Many in the Harvard foodie crowd have had a chance to preview Kochilas’ offerings this week.

She dined with Food Literacy Project representatives on Wednesday, met with chefs on Thursday, and provided a cooking demonstration of Greek appetizers—called meze—in Pforzheimer House for students Thursday night.

“Meze is a kind of eating centered around a variety of small plates that are definitely meant to be shared,” Kochilas said during the demonstration in Pforzheimer.

The arrangement matters as much as the ingredients, she said, telling amateur chefs to pay attention to varieties in color, mixtures, spices, and texture. Calling her inclusion in the menu a “tremendous honor,” Kochilas said, “It’s also about sharing what is Greek food. Greek food is often misrepresented and still not very well known.”

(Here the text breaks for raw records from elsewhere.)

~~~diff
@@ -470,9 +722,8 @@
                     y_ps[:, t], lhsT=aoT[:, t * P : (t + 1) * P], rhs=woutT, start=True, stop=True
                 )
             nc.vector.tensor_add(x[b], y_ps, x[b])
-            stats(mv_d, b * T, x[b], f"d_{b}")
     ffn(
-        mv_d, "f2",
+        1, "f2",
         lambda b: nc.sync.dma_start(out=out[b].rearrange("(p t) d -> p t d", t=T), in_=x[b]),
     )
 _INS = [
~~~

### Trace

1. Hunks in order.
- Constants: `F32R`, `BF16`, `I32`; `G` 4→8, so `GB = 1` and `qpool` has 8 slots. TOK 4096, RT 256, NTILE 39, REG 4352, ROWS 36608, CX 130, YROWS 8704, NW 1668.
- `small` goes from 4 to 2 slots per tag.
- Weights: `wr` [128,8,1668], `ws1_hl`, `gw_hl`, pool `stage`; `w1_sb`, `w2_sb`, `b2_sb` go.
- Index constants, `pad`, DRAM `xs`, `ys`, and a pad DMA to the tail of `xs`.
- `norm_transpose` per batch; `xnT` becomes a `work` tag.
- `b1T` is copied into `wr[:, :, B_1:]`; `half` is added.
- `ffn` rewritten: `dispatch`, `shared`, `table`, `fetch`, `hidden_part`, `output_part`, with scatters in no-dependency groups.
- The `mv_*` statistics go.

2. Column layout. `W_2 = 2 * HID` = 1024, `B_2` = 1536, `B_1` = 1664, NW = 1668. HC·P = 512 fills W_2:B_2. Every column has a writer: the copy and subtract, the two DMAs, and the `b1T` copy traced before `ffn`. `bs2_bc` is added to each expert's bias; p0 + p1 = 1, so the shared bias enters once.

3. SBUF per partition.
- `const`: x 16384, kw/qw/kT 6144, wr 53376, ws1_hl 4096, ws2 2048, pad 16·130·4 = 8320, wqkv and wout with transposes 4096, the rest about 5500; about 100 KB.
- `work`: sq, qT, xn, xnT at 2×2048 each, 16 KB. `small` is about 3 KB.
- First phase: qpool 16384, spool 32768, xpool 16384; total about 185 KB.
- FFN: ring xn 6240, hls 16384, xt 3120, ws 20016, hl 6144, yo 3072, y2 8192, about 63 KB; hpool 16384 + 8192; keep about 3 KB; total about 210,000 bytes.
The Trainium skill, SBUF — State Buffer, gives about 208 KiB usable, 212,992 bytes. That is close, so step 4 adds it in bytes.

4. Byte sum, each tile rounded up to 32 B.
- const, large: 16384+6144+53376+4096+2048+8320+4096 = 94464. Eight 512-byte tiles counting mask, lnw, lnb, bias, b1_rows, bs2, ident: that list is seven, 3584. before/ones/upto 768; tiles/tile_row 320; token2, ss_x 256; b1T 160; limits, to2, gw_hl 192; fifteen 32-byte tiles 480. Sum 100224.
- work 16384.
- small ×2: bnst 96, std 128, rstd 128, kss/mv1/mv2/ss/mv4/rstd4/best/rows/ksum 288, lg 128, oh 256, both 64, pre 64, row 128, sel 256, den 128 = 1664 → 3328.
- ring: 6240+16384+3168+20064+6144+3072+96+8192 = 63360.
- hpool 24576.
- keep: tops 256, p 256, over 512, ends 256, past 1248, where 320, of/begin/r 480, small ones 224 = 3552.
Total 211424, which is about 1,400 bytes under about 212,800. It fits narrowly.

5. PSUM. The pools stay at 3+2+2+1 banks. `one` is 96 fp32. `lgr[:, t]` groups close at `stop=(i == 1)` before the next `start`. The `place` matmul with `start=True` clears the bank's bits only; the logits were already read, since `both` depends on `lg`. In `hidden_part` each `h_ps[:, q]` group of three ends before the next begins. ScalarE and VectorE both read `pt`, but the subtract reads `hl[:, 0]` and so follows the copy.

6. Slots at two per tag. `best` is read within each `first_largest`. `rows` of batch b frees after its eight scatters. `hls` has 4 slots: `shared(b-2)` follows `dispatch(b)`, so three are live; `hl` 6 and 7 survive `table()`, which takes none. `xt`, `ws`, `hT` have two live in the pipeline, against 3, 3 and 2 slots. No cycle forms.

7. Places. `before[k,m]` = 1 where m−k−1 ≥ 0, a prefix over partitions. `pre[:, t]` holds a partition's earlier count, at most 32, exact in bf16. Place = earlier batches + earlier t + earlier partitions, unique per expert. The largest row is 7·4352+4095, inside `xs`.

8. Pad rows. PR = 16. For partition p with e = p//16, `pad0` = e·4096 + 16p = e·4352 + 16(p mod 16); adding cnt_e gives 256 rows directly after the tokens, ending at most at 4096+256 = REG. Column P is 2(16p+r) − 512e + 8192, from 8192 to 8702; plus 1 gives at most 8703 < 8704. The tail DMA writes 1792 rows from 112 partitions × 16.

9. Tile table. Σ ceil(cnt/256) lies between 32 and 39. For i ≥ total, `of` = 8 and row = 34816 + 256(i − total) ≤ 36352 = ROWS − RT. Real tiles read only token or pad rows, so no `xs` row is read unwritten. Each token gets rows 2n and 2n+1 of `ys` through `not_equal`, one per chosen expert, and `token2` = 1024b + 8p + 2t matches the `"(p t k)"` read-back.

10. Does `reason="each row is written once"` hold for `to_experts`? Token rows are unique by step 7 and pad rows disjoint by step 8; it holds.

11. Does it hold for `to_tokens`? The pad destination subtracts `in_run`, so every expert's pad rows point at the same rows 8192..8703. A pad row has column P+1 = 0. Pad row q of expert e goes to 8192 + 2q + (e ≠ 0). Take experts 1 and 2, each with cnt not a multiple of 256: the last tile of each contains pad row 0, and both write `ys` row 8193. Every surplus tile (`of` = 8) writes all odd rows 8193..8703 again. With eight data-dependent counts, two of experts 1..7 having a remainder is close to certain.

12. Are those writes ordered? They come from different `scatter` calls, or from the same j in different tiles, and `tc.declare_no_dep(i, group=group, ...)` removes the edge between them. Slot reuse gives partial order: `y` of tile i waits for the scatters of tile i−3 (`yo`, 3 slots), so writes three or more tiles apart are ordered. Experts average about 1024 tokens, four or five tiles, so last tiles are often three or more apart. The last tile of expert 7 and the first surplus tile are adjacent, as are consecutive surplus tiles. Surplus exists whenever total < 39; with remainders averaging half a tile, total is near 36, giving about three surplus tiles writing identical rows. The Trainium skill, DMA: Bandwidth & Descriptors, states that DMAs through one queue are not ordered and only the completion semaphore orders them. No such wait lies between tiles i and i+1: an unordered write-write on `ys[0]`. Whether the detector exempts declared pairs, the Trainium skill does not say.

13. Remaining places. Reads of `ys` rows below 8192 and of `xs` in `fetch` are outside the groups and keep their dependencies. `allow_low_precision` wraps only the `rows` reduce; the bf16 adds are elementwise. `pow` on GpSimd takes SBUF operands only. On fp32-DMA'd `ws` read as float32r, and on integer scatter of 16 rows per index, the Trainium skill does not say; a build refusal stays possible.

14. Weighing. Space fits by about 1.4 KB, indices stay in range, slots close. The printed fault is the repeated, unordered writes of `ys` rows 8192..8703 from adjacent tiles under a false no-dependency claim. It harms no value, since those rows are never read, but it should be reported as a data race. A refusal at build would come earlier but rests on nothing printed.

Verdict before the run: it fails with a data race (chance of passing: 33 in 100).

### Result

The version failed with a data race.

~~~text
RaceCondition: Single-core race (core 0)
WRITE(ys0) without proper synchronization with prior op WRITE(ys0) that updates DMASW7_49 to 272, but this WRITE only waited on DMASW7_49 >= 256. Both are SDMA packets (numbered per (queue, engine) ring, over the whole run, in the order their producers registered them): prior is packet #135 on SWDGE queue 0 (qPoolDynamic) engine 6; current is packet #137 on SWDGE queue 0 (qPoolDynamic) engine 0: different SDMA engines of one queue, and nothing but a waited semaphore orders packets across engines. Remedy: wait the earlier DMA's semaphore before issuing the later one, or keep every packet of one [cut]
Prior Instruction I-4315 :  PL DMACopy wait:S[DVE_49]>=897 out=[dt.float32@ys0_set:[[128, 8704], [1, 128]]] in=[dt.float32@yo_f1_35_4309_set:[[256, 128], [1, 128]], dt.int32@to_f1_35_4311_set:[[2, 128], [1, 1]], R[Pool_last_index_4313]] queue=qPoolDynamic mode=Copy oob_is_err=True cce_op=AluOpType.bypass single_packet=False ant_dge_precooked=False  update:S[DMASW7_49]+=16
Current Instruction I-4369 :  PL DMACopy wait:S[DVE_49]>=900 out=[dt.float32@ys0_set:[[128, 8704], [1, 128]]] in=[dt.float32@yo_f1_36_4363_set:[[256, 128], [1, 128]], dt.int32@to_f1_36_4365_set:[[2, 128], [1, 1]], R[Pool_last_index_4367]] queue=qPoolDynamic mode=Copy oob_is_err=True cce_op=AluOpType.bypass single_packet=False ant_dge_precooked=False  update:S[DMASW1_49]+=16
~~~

Kochilas first ventured into cooking because of her family.

“[Food] was always the center of activity at the house,” Kochilas said. “It’s a conduit for emotion.”

As she demonstrated four different meze dishes, she spoke about Greek food.

“All of the dishes I chose tonight are meatless,” she said. “Professionals in the food world are trying to find ways to make vegetables more appealing.” Greek cuisine often features olive oil, vegetables as main courses, seasonal produce, and very little processed food, Kochilas said.

Kochilas’s recipes will bring a host of foreign words to HUDS menu cards: kalamata chicken, spetsofai, shrimp Mikrolimano, chicken pastitsada, pasta with Greek yogurt and caramelized onions, kakavia, classic spanakorizo, and kotopoulo yiouvetsi.

Alexia A. Zagouras ’16, who is Greek, said she and her family have cooked Kochilas’s recipes before. As she tried the food that Kochilas prepared at the demonstration, Zagourus opined that it tasted authentic.